Published: 24 November 2010

Abstract

Background

Estimating the economic impact of influenza is complicated because the disease may have non-specific symptoms, and many patients with influenza are registered with other diagnoses. Furthermore, in some countries like Norway, employees can be on paid sick leave for a specified number of days without a doctor's certificate ("self-reported sick leave") and these sick leaves are not registered. Both problems result in gaps in the existing literature: costs associated with influenza-related illness and self-reported sick leave are rarely included. The aim of this study was to improve estimates of total influenza-related health-care costs and productivity losses by estimating these missing costs.

Methods

Using Norwegian data, the weekly numbers of influenza-attributable hospital admissions and certified sick leaves registered with other diagnoses were estimated from influenza-like illness surveillance data using quasi-Poisson regression. The number of self-reported sick leaves was estimated using a Monte-Carlo simulation model of illness recovery curves based on the number of certified sick leaves.

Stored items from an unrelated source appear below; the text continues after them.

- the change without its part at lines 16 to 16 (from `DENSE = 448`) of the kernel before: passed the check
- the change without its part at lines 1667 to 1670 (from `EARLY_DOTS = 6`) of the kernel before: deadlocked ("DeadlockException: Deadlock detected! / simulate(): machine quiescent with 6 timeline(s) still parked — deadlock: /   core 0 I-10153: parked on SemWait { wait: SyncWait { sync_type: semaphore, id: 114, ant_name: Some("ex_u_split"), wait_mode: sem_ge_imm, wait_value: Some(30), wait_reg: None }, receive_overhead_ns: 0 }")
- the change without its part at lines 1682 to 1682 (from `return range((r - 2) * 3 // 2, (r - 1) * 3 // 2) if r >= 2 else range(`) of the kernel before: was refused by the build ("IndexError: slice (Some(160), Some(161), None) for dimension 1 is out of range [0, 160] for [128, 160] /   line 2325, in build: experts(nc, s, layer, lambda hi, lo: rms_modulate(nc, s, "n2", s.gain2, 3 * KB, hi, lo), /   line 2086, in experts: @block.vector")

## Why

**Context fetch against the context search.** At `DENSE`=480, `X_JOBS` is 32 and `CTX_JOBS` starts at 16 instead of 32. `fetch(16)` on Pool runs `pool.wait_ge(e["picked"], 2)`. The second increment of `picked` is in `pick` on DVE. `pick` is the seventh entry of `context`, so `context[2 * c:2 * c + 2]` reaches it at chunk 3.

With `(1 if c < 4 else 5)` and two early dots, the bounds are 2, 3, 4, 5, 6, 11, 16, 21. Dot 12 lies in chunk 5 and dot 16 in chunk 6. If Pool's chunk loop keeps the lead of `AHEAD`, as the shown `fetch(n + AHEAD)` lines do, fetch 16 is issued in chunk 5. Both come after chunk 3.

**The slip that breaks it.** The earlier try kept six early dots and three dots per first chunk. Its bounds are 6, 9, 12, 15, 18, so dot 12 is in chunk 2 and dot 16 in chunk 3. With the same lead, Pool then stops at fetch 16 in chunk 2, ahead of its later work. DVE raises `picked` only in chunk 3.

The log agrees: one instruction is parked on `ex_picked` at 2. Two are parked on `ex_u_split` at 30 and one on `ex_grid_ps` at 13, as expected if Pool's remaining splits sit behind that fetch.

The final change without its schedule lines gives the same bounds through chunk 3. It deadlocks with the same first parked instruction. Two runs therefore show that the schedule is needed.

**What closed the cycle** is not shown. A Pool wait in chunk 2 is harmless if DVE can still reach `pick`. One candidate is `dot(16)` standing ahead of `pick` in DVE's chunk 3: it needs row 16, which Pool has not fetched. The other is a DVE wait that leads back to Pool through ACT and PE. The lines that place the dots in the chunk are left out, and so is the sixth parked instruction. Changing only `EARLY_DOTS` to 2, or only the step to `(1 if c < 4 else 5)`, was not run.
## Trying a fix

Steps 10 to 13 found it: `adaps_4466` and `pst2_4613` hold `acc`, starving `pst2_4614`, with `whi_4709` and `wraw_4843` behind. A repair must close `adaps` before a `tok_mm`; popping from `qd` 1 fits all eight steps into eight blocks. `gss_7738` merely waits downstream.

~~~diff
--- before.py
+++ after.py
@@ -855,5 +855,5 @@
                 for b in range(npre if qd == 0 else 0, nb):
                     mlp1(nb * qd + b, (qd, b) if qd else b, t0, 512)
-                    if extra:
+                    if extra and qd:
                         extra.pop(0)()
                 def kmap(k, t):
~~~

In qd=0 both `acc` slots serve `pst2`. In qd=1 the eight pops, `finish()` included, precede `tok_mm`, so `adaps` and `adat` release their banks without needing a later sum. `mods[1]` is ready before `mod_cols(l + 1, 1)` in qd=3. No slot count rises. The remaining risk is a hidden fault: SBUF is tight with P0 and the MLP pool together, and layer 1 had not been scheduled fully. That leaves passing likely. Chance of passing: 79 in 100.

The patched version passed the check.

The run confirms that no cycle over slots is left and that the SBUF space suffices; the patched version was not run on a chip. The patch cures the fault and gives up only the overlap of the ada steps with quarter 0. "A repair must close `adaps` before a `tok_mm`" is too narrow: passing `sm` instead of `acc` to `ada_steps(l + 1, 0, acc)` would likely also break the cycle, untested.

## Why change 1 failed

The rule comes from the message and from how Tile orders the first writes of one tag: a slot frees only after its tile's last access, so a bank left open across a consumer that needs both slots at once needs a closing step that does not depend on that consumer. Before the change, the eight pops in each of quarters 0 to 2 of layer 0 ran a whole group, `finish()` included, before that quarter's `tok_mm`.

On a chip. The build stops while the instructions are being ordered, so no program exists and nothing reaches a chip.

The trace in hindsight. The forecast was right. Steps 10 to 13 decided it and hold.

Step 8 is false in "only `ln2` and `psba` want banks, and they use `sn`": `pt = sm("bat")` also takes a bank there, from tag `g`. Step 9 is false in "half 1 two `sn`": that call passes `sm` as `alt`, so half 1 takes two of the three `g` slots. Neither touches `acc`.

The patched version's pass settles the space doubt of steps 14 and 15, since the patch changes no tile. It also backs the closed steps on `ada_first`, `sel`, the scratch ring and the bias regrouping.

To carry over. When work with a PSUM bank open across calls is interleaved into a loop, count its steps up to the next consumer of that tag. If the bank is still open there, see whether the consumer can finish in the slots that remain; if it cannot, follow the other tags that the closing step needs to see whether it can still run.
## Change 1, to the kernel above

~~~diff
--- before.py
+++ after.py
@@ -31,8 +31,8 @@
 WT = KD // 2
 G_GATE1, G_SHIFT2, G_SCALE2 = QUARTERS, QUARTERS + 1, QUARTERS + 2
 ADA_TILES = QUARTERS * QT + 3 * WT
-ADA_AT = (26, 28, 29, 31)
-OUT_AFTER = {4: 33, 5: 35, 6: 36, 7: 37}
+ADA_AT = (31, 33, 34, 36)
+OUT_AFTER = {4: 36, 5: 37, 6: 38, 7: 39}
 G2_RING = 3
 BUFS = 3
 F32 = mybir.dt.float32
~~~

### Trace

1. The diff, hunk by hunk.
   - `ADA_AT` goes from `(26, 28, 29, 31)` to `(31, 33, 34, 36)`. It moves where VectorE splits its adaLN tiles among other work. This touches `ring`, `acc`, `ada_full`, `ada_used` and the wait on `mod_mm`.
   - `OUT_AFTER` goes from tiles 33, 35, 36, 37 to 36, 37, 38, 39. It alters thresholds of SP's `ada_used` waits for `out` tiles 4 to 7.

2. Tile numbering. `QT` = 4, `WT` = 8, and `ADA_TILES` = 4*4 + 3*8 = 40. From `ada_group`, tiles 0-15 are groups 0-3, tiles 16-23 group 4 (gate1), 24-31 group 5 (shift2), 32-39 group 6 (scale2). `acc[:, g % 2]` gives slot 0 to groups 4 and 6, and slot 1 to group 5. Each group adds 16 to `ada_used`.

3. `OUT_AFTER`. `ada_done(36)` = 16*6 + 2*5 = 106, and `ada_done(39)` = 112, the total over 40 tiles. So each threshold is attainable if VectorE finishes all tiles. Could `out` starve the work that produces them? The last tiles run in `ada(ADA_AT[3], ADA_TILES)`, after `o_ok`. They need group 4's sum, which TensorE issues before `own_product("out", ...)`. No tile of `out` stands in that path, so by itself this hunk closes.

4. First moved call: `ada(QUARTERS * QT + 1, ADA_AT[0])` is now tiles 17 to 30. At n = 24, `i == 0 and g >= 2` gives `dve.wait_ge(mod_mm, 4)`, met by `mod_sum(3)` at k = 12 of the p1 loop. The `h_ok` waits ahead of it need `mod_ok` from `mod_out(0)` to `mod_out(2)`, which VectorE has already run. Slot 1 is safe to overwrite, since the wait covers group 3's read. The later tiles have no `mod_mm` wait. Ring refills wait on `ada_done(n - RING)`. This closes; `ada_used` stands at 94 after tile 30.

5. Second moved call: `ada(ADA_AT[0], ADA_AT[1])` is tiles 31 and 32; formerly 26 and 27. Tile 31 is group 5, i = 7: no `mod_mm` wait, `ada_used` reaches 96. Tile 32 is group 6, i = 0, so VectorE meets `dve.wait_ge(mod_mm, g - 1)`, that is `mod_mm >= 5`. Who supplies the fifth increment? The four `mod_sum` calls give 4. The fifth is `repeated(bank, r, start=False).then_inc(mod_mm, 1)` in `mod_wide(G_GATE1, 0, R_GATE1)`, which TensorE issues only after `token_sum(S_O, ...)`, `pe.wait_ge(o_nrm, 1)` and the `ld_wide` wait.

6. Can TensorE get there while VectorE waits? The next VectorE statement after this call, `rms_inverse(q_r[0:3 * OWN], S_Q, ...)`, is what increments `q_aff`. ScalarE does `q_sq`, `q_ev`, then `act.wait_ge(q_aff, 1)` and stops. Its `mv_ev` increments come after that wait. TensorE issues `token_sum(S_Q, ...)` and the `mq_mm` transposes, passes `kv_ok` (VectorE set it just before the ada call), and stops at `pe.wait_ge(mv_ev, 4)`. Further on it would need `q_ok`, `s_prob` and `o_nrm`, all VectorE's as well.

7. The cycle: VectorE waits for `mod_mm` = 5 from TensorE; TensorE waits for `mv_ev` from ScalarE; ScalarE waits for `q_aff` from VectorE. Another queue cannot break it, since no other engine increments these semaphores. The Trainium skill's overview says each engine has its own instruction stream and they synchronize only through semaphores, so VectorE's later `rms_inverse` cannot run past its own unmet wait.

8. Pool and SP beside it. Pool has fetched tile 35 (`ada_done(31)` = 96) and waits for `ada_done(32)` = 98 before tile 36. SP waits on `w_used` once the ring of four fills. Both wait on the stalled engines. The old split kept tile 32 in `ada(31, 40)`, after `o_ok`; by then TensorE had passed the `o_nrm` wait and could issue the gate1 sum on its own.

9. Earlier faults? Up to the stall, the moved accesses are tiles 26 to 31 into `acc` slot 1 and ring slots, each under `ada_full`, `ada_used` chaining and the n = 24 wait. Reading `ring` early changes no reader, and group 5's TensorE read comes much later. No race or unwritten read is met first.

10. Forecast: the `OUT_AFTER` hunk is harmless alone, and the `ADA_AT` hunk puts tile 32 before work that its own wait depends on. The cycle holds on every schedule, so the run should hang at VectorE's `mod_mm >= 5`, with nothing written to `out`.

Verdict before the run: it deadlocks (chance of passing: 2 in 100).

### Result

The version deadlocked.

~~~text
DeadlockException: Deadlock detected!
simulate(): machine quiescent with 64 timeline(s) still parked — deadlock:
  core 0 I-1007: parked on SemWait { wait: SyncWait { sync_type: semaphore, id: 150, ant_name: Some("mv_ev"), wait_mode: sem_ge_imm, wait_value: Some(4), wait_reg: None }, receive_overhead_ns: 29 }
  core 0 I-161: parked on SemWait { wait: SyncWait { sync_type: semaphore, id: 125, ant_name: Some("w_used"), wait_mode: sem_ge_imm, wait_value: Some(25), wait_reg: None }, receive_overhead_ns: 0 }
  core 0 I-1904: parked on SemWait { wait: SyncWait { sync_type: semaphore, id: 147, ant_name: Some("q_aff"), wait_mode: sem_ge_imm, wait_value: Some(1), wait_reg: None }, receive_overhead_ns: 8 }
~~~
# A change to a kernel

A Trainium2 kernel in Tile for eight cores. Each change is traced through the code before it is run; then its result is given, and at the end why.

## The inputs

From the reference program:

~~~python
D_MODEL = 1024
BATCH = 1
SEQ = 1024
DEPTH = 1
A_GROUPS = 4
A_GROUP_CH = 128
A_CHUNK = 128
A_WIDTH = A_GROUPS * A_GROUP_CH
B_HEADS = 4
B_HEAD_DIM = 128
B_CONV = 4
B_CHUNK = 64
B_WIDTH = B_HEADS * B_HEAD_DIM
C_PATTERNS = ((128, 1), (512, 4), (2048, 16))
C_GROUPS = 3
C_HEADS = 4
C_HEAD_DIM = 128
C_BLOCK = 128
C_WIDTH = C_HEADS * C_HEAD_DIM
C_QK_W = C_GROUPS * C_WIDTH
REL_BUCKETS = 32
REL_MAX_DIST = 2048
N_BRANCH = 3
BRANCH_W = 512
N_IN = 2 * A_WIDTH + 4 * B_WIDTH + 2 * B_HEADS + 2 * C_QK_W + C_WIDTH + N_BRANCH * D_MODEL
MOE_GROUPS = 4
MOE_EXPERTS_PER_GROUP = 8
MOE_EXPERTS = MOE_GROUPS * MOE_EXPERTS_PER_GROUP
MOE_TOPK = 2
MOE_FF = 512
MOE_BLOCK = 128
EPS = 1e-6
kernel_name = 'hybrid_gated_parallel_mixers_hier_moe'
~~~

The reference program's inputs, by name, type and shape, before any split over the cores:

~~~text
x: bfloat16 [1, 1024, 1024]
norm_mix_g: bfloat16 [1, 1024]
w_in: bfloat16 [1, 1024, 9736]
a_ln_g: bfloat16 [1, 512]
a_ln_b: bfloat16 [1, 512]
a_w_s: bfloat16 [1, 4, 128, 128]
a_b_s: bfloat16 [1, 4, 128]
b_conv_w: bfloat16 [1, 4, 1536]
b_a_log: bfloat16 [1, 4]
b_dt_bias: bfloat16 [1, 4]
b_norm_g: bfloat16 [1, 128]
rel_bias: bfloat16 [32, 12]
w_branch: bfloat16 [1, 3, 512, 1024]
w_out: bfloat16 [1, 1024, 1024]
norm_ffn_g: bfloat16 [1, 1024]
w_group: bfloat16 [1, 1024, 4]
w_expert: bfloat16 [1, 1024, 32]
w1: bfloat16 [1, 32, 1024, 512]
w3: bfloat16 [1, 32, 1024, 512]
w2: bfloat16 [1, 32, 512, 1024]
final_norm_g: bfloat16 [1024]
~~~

A probabilistic sensitivity analysis was conducted on the economic outcomes.

Results

During the 1998/99 through 2005/06 influenza seasons, the models estimated an annual average of 2700 excess influenza-associated hospitalizations in Norway, of which 16% were registered as influenza, 51% as pneumonia and 33% were registered with other diagnoses. The direct cost of seasonal influenza totaled US$22 million annually, including costs of pharmaceuticals and outpatient services. The annual average number of working days lost was predicted at 793 000, resulting in an estimated productivity loss of US$231 million. Self-reported sick leave accounted for approximately one-third of the total indirect cost. During a pandemic, the total cost could rise to over US$800 million.

Conclusions

Influenza places a considerable burden on patients and society with indirect costs greatly exceeding direct costs. The cost of influenza-attributable complications and the cost of self-reported sick leave represent a considerable part of the economic burden of influenza.